Anaxagore est le premier à donner une explication rationnelle des éclipses de lune et de soleil. L’observation de ces éclipses, qui ne sont pas observables en tous lieux au même moment de la journée, entraîne l’abandon de la conception naïve de la Terre comme d’un disque plat[12]. En outre, les progrès de la géométrie et de son application à l’optique — pour résoudre les problèmes de la perspective, de la trisection de l’angle et de la duplication du cube — permettent à Hippias d'Élis de découvrir la quadratrice ; ces progrès eurent pour effet de renouveler de façon spectaculaire la cosmologie des Grecs, qui se représentèrent la Terre comme un globe avec, entre elle et le ciel, un espace où pouvaient circuler les planètes sur des orbites concentriques. Dès lors, Œnopide de Chios rend compte de leur inclinaison variable selon les saisons : il reconnaît le plan de l’écliptique dont il fixe à environ 23° l’inclinaison par rapport au plan de l’équateur céleste[13]. Les orbites des planètes et la régularité de leur mouvement sont déterminés dans les milieux scientifiques présidés par Archytas de Tarente, sans doute vers le début du IVe siècle av.
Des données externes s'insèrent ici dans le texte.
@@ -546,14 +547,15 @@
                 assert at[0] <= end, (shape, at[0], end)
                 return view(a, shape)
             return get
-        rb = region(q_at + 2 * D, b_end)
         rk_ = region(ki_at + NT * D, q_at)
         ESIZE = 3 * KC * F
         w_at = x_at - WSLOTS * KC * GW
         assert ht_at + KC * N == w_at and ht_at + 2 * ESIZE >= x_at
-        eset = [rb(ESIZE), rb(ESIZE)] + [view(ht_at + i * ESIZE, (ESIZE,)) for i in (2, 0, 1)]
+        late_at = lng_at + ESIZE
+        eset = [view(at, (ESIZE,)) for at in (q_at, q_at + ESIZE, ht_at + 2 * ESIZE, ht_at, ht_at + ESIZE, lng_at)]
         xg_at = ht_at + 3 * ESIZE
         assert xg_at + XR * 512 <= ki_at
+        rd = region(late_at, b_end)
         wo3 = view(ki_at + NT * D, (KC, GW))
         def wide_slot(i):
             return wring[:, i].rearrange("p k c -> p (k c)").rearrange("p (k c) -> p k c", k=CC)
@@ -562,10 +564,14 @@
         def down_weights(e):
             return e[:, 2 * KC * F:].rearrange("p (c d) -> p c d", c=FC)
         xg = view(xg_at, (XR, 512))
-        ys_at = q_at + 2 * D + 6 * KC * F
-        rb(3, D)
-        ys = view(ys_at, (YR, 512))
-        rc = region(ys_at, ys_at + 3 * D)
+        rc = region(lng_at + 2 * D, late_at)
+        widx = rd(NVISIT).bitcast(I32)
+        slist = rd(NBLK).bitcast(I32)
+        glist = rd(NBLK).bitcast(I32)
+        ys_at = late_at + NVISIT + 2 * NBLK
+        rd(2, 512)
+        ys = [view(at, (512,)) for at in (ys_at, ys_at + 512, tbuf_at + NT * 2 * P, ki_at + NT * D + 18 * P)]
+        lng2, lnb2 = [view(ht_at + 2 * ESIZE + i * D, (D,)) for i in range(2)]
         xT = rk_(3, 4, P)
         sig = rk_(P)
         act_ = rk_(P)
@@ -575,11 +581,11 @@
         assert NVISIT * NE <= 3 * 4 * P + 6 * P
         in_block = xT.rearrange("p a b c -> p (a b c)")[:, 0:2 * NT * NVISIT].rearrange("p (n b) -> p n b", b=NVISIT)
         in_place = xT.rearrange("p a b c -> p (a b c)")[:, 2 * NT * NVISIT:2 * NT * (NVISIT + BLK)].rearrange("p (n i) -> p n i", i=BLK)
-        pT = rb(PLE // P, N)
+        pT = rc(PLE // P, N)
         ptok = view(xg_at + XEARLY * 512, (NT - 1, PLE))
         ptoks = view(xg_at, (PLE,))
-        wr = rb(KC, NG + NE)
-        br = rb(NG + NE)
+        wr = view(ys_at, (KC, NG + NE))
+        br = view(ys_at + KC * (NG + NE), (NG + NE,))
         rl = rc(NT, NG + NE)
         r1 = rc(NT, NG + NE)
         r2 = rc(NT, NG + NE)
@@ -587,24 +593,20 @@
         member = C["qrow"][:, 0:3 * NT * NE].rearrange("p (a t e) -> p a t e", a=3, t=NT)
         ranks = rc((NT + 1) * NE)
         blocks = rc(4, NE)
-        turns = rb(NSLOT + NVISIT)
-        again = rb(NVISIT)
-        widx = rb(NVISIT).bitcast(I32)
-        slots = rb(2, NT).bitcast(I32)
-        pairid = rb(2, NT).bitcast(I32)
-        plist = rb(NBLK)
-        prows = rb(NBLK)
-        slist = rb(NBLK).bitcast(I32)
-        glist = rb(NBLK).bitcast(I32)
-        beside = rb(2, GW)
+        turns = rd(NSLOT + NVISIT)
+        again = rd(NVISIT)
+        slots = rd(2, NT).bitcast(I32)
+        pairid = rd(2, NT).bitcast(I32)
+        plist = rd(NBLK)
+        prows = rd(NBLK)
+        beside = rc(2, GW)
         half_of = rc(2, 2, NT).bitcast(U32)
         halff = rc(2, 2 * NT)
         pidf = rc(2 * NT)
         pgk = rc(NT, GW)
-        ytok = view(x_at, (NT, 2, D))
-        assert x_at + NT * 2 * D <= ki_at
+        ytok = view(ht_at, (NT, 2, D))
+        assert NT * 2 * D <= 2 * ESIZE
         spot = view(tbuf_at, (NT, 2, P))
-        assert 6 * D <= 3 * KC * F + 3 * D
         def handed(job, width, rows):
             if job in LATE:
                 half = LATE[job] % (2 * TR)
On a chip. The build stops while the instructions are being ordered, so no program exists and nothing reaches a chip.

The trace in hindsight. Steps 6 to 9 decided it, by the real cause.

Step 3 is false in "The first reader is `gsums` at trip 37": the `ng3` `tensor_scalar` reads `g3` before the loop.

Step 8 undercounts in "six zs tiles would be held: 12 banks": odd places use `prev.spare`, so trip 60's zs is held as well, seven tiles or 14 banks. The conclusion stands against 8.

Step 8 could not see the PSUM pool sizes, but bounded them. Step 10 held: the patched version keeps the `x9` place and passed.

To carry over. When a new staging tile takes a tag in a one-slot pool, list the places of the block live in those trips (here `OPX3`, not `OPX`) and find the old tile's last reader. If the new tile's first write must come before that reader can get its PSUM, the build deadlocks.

J.-C.[14] Ainsi naît l’astronomie mathématique, qui, dépassant l’observation, cherche à construire rationnellement un modèle du cosmos à l’aide des notions de mouvement uniforme, de trajectoire circulaire, et de distance et vitesse mesurables. C’est précisément cette astronomie scientifique que prône Platon lorsqu’il propose de « prendre congé des phénomènes » pour raisonner plutôt à l’aide de calculs et de figures géométriques[15].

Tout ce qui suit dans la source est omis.